Regionalisation of ecommerce
In becoming global ecommerce brands, one of the primary issues companies need to broach is how they can branch out into new markets. The internet breaks down geographical barriers and borders, and allows firms to connect with customers in ways they never could before, which brings with it an all new opportunity for growth.
For example, in chasing the markets with most potential, companies need to expand their focus, moving away from the western powerhouses. While western Europe and North America are currently the biggest spending regions online by far, they are not the fastest growing markets, and it’s these regions that present companies with the highest prospects for increasing sales.
In the Asia-Pacific market, online sales for 2015 are set to top $875 billion, with the 35.2 per cent annual growth this represents being the main driver behind a global 25 per cent year-on-year increase in money spent online.
The region is expected to have gained a staggering 80 million new online shoppers this year when compared to 2014, highlighting just how quickly the target audience in this region expands with each passing year.
eMarketer believes that the biggest potential markets for companies to exploit in a bid to go global are those where there is less availability of certain products, which drives online sales as people increasingly seek out items like mobile phones and tablet computers they can’t find in their own towns and cities.
It is this increasingly connected consumer that companies can tap into if they don’t want to miss out on a rapidly growing online audience.
The importance of translation in ecommerce
Of course, exploring relatively untried markets in a bid to build a global brand can present some major challenges for companies, chief among which are the language barriers that can exist. For westernised countries where English is not only the most common first language, but also the most widely spread second tongue, it’s easy to forget that not everyone can speak English.
In fact, according to data from Internet World Stats, in 2015, only 26 per cent of the world’s internet population do speak English, despite it being the most common online language. That means that for companies looking to go global, almost three-quarters of prospective customers are potentially untapped if their website is not effectively translated.
The sheer range of languages spoken online also highlights the need for companies to make sure their websites are effectively translated. According to the data, the top ten most widely spoken languages on the internet account for three-quarters of the total number of online users.
This means companies have 2.5 billion potential customers spread across ten languages, and choosing the right ones to use on site can make a big difference. It’s a huge audience to reach out to, but one that can only be effectively reached with quality online translation.
Providing a website that is properly translated and optimised for each language means welcoming customers on site and giving them a pleasant experience that encourages them to not only convert themselves, but also to return as customers in the future and even act as brand advocates.

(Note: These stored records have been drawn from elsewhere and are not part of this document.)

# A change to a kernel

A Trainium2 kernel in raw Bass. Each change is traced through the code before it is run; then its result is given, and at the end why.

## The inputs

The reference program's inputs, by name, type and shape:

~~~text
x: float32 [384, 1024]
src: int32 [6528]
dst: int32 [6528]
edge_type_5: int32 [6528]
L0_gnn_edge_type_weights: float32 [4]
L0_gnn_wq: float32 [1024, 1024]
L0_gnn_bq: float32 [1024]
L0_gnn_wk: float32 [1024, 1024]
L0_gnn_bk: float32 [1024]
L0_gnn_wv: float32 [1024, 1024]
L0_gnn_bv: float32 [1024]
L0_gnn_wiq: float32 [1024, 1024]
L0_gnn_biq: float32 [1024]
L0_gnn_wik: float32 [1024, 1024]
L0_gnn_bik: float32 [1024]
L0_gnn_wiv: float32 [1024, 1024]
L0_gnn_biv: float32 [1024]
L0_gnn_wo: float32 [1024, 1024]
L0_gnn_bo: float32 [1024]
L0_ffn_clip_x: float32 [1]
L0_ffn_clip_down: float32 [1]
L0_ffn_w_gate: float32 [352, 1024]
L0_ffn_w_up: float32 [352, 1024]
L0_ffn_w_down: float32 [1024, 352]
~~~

And it’s not just the language of the main site that needs to be translated well. Ensuring that sites have well optimised and regularly updated engaging content specific to each language, that all product descriptions and prices are translated and converted correctly and even that functional buttons such as “add to basket” and “checkout” are specific to each language’s site will help to keep customers satisfied and not turn them away from the brand as a whole.
Getting these issues right can be time consuming for firms, but it’s those who do it right, as well as giving customers an extensive and well researched range of languages to choose from, that give themselves the longest potential reach and the highest prospects for growing their brands on a truly global scale.
Ecommerce represents one of the biggest global opportunities for companies to grow themselves into successful brands in relatively short amounts of time, but success relies on knowing the market as a whole and adapting to attract the widest volume of new business possible.
There’s no better way to do this than to tap into the rapidly growing customer bases that exist across the world, and those companies that take the time and effort to effectively localise and expertly translate their ecommerce websites to cater to a range of markets worldwide will be the ones that give themselves the greatest chance of uncovering the secret to success.